WHAT TO PRODUCE: Go through the entries and copy every line that has the string "asarray" in it.

SUPPLIED DATA:
+ + +

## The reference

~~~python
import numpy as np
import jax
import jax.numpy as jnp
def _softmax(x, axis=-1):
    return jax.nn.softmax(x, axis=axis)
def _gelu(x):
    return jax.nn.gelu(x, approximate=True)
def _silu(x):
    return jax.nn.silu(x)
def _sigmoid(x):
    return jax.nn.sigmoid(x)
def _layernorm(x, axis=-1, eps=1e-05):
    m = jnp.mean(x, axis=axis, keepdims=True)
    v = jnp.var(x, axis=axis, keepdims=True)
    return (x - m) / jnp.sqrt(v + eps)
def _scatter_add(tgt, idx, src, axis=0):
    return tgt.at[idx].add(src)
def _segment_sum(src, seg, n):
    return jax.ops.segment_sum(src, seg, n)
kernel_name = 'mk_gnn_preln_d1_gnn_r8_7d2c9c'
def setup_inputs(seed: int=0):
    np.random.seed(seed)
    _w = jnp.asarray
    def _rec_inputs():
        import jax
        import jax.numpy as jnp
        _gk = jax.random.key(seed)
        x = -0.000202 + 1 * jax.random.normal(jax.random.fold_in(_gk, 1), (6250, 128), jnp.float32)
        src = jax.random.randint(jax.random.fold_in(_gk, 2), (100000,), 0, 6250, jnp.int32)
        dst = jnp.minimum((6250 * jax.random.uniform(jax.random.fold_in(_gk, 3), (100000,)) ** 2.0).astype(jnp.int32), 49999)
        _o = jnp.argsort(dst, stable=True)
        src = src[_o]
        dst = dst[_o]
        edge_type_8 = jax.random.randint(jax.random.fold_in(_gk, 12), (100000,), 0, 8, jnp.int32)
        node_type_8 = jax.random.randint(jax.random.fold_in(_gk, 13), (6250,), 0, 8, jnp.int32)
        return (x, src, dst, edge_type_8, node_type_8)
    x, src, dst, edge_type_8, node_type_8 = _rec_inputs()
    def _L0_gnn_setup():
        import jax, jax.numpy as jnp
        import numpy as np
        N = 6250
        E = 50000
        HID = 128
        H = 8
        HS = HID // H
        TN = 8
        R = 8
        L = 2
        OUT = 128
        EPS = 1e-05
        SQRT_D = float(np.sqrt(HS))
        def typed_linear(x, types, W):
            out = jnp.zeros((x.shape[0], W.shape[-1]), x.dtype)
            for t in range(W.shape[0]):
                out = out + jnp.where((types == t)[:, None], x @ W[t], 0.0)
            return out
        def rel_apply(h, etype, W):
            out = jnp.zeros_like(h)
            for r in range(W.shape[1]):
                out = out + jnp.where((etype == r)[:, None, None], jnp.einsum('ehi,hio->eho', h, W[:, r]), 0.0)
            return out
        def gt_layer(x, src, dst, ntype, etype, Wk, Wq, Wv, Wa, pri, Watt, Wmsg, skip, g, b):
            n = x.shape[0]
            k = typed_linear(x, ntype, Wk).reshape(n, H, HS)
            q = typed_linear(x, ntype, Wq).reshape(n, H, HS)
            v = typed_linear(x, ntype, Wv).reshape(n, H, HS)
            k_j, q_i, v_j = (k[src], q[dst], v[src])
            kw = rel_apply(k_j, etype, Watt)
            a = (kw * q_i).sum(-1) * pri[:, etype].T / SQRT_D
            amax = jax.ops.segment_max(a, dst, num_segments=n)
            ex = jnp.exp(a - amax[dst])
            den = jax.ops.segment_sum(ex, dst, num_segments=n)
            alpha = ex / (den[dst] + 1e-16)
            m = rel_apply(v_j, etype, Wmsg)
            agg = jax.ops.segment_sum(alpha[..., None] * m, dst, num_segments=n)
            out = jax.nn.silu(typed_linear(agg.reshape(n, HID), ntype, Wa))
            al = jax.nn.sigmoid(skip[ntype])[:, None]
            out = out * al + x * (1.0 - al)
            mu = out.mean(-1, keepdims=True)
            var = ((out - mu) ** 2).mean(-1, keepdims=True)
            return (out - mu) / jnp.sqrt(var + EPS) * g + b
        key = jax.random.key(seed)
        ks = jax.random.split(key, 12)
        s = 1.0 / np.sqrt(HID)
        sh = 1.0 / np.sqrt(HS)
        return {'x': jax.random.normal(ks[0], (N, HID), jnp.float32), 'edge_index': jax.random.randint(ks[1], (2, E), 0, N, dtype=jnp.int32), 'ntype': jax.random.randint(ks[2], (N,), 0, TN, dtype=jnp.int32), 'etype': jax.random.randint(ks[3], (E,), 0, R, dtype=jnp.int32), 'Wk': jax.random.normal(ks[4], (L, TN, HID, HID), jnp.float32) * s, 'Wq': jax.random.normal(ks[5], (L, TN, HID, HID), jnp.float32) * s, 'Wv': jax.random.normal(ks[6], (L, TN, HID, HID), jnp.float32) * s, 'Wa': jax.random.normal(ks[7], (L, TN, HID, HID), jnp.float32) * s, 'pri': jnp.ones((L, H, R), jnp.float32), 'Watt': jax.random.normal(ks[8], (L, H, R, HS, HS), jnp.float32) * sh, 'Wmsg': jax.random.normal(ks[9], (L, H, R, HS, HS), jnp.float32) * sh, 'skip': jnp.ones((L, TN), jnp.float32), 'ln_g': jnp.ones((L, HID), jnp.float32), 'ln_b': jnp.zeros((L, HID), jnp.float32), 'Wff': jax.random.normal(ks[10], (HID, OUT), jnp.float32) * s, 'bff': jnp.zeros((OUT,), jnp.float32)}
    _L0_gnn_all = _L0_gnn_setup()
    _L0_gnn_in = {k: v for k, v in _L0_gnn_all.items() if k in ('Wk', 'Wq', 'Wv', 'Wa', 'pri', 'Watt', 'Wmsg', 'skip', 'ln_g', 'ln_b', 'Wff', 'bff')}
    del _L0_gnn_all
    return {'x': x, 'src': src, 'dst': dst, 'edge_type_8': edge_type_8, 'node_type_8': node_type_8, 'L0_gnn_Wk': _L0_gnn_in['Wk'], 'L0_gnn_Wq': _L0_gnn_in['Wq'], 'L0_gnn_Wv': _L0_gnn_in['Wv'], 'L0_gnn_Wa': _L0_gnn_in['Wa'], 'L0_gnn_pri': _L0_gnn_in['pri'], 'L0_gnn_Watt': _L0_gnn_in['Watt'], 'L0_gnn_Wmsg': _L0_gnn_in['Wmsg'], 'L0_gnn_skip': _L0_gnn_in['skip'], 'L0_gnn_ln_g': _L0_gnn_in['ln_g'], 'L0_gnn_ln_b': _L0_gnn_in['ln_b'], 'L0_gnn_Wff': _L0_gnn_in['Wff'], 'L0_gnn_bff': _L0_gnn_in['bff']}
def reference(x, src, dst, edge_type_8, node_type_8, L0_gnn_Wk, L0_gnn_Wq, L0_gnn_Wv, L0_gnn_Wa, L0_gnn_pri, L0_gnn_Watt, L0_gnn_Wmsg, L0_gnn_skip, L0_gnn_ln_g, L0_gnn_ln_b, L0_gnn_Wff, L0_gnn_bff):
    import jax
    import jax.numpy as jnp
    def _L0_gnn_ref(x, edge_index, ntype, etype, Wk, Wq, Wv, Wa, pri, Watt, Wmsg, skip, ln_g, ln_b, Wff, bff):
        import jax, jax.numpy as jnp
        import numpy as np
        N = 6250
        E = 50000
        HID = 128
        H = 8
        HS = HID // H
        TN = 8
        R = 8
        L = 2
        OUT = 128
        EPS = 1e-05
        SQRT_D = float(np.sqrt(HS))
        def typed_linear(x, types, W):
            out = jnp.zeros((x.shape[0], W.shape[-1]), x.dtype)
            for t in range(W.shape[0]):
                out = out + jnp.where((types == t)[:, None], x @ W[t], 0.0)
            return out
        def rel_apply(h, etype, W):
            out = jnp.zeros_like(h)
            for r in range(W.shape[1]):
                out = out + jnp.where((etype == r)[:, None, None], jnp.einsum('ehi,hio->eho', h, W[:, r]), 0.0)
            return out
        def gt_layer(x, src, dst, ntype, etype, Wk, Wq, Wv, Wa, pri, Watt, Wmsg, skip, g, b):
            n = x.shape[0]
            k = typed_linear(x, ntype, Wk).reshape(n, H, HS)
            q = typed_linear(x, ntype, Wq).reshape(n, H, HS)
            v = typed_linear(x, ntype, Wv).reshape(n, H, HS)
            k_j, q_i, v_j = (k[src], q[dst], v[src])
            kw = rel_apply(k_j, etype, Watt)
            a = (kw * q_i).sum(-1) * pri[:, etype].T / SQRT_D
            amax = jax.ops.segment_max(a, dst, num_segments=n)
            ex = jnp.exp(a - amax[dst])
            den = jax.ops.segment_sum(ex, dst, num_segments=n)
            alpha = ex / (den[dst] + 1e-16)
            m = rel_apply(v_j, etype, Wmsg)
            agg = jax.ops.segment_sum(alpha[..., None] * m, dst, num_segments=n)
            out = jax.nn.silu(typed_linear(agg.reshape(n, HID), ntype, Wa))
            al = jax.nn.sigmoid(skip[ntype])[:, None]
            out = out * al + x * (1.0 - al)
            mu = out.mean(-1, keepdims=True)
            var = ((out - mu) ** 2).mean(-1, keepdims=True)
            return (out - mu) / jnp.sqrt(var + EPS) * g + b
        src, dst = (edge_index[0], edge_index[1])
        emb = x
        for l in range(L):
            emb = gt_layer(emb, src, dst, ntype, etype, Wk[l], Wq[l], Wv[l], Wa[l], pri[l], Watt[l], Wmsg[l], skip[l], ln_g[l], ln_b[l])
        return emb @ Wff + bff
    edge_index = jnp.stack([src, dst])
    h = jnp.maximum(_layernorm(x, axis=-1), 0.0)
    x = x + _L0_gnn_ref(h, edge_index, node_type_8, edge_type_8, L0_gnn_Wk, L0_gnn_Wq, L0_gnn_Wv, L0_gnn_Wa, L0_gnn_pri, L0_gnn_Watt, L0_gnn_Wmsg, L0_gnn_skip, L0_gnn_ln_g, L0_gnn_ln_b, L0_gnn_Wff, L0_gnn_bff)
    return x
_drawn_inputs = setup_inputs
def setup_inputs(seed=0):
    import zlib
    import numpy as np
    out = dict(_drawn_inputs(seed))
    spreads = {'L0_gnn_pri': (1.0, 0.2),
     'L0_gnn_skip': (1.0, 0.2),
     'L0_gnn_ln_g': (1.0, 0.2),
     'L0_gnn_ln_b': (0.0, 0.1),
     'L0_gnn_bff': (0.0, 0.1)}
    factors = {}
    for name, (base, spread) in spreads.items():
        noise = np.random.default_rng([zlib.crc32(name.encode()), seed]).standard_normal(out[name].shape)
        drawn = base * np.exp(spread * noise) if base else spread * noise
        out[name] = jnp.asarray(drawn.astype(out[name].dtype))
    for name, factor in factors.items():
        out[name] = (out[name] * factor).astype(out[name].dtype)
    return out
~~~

+ + +

RESPONSE FOR THIS EXERCISE:
    _w = jnp.asarray
        out[name] = jnp.asarray(drawn.astype(out[name].dtype))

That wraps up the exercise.